Charities.—The city has a commissioner and two deputy commissioners of public charities, but this municipal department works largely through private organizations, the municipal appropriations to which exceed the amount actually expended through institutions controlled by the city.[5] Municipal institutions include: Bellevue Hospital (opened 1816), which in 1869 established the first hospital ambulance service in the world, near which there is an Emergency Hospital (1878) for maternity cases, and in connexion with which
- ↑ The chancellors have been: in 1831–1839 James H. Mathews (d. 1870); in 1839–1850, Theodore Frelinghuysen (d. 1862); in 1852–1870, Isaac Ferris (1798–1873); in 1870–1880, Howard Crosby; in 1881–1891, John Hall; and in 1891–1910, Henry Mitchell MacCracken (b. 1840). Dr Ferris was a minister of the (Dutch) Reformed Church and the three chancellors since his time have been Presbyterian clergymen; but the University is not sectarian.

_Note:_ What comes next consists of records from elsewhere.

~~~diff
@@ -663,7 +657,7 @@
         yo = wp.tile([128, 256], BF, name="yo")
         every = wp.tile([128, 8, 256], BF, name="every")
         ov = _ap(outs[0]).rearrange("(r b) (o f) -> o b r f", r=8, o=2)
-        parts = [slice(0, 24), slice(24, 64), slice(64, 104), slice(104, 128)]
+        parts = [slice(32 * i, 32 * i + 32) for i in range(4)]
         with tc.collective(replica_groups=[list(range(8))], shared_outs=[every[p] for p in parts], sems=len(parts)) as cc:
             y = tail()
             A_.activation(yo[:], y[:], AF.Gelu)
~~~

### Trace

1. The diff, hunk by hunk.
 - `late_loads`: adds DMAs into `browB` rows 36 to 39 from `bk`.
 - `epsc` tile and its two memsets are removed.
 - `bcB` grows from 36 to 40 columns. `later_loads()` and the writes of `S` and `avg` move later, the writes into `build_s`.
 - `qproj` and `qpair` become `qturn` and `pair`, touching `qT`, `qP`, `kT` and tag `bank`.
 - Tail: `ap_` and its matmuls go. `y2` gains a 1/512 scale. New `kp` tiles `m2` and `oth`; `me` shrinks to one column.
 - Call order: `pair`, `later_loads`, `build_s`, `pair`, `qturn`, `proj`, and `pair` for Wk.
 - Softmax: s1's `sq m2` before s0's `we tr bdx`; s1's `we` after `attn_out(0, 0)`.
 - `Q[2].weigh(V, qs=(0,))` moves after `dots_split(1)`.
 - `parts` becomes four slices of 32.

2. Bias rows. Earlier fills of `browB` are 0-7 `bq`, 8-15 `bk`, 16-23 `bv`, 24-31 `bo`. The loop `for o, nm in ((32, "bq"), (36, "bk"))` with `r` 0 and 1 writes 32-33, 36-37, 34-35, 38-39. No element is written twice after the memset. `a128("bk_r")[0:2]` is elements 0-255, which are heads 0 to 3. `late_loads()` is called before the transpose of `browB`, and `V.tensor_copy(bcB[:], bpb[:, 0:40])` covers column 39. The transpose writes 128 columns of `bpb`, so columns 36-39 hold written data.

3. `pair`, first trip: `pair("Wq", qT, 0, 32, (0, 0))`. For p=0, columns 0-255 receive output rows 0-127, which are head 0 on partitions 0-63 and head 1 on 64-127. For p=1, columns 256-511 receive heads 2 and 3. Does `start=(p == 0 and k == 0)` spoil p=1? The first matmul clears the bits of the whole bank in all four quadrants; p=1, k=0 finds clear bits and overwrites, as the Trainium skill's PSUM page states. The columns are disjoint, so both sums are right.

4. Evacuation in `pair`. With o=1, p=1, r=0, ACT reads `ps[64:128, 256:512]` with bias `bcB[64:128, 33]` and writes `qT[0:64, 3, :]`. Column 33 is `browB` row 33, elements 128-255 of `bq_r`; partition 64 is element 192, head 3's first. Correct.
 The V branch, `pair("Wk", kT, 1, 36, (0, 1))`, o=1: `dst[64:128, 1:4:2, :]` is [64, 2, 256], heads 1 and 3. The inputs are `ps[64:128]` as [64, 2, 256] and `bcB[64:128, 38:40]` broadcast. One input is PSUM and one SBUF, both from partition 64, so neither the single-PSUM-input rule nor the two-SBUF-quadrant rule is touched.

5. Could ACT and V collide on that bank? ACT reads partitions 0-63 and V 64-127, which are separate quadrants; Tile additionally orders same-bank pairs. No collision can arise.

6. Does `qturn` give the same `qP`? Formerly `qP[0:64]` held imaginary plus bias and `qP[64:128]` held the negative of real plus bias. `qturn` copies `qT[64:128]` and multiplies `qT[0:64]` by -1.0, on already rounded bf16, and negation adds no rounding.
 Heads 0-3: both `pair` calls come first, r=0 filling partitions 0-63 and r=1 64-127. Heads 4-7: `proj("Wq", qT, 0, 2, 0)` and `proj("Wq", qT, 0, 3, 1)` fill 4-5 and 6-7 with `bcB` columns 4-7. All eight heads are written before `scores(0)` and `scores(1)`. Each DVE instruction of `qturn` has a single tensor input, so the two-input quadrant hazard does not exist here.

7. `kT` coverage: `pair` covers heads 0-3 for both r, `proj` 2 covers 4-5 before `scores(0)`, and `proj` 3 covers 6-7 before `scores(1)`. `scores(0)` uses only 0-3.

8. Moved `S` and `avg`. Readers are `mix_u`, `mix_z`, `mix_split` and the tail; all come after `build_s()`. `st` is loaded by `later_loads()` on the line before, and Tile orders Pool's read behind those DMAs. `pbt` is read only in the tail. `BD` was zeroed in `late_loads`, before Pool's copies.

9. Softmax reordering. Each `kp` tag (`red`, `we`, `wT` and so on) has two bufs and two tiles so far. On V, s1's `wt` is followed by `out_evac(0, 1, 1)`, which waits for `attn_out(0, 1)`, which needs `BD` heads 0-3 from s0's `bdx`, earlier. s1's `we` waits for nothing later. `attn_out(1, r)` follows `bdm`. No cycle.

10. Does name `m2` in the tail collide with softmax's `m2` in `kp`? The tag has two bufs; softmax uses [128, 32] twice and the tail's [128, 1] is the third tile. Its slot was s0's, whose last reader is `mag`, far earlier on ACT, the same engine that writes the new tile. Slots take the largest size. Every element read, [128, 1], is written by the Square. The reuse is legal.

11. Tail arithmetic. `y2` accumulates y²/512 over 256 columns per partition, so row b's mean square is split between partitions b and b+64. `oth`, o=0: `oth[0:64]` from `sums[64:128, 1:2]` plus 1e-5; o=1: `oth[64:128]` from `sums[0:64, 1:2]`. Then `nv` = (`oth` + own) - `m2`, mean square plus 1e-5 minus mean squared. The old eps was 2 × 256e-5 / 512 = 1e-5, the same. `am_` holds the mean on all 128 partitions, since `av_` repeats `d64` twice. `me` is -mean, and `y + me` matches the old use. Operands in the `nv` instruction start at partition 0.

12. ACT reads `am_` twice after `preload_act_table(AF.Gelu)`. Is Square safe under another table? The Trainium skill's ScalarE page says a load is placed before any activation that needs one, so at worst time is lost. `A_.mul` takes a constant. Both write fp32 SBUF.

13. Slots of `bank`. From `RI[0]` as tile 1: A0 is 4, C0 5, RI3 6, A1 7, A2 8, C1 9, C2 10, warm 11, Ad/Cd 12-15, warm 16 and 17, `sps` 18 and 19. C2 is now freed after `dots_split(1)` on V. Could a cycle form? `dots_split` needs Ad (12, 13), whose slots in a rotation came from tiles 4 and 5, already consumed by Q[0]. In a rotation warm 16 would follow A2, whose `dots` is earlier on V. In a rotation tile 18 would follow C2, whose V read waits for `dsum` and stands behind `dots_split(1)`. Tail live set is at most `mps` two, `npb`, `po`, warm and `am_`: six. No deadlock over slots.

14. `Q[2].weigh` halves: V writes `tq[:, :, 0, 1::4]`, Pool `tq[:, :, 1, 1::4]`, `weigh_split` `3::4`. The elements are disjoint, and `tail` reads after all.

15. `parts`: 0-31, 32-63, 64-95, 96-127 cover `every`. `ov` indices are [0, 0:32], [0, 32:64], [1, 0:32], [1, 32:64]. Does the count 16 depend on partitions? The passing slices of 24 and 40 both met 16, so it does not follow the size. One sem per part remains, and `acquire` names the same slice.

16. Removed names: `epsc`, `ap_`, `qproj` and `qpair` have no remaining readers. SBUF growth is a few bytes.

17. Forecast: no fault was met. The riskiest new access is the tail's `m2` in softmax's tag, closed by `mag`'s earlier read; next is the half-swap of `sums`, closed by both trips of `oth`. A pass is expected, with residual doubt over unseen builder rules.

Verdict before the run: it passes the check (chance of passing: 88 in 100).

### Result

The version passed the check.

- ↑ C. C. Moore (1779–1863), son of Benjamin Moore (1748–1816), who was Protestant Episcopal bishop of New York and president of Columbia College in 1801–1811, was professor of Biblical learning in the Seminary in 1821–1850, compiled a Hebrew and English Lexicon (1809) and wrote some poetry including the popular juvenile verses beginning “Twas the night before Christmas.”
- ↑ See C. S. Smith, Working with the People (New York, 1904), and the Annual Reports of the Managing Director of the People’s Institute.
- ↑ See A. B. Keep, History of the New York Society Library (New York, 1909).
- ↑ See H. R. Hurd (ed.) New York Charities Directory (19th ed., 1910), published annually by the Charity Organization Society; and W. H. Tolman and Charles Hemstreet, The Better New York (1904), published by the American Institute of Social Service.